For example, in the function \( f(x) = x + 3 \), the basic linear function \( y = x \) is shifted upwards by 3 units.

• A positive constant (like +3) shifts the graph upwards.
• A negative constant would shift the graph downwards.

To apply a vertical translation, simply move every point on the graph of the basic function up or down the specified number of units. This will change the position of the line on the graph, although its slope remains the same as the original function.

The concepts of domain and range are crucial to understanding functions. Let's consider the function \( f(x) = x + 3 \). Both the domain and range of this function refer to the set of input and output values that the function can take.**Domain:** The domain of a function is the set of all possible x-values. For a linear function like \( f(x) = x + 3 \), the domain is all real numbers, because you can substitute any real number for x and the function will produce a valid output. This is written as \( (-\infty, \infty) \), indicating that x can be any number from negative infinity to positive infinity. **Range:** The range is the set of all possible y-values. For \( f(x) = x + 3 \), the range is also all real numbers. Since the function is linear and continues indefinitely in both the upward and downward directions, every real number can be a result of the function, effectively making the range \( (-\infty, \infty) \) as well.
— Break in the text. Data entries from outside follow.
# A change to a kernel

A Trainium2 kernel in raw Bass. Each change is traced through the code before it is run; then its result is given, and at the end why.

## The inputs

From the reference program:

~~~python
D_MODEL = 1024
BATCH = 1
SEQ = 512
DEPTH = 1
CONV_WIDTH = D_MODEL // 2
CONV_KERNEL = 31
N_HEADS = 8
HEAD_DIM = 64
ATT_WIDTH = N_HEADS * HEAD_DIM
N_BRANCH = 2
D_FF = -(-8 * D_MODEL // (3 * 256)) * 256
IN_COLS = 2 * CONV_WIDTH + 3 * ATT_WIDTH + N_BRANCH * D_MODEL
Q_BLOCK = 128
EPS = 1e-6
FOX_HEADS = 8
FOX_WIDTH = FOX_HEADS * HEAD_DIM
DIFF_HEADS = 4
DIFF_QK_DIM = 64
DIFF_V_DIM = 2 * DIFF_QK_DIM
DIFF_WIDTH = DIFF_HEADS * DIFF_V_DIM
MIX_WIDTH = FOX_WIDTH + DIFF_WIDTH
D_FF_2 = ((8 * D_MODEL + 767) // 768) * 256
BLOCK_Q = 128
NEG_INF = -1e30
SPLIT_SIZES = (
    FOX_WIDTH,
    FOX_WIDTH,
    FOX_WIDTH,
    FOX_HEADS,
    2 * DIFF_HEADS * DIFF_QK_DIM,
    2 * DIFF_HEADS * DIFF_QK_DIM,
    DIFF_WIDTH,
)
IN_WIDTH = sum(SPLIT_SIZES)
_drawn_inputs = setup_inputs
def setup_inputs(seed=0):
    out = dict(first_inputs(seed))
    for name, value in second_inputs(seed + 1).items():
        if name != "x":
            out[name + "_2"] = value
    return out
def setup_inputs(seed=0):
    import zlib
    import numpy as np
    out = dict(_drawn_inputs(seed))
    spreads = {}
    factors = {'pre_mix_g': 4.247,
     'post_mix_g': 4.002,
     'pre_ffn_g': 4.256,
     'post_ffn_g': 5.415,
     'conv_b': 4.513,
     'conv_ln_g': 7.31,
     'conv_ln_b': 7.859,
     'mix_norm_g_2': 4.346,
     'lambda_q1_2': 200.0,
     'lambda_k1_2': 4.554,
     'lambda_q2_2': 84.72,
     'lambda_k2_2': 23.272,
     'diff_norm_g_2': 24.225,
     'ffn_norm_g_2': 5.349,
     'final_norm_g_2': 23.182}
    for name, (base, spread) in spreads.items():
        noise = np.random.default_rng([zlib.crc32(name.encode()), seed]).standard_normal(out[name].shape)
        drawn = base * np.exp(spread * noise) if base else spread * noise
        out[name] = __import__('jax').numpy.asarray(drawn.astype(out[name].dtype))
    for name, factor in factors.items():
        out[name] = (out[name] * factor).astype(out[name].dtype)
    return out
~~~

Understanding the basic structure of linear functions is fundamental to graphing them accurately. The simplest form of a linear function is \( y = x \), which is represented by a straight line that passes through the origin (0,0).
This line has a slope of 1, indicating that for every unit increase in x, there is an equivalent unit increase in y.

• The graph of a basic linear function will always form a straight line.
• There is no curvature, and the slope (or steepness) remains constant throughout.

Recognizing a basic linear function helps identify how modifications, such as vertical translations, changes the graph. No matter the transformations, the underlying principle of a constant slope remains.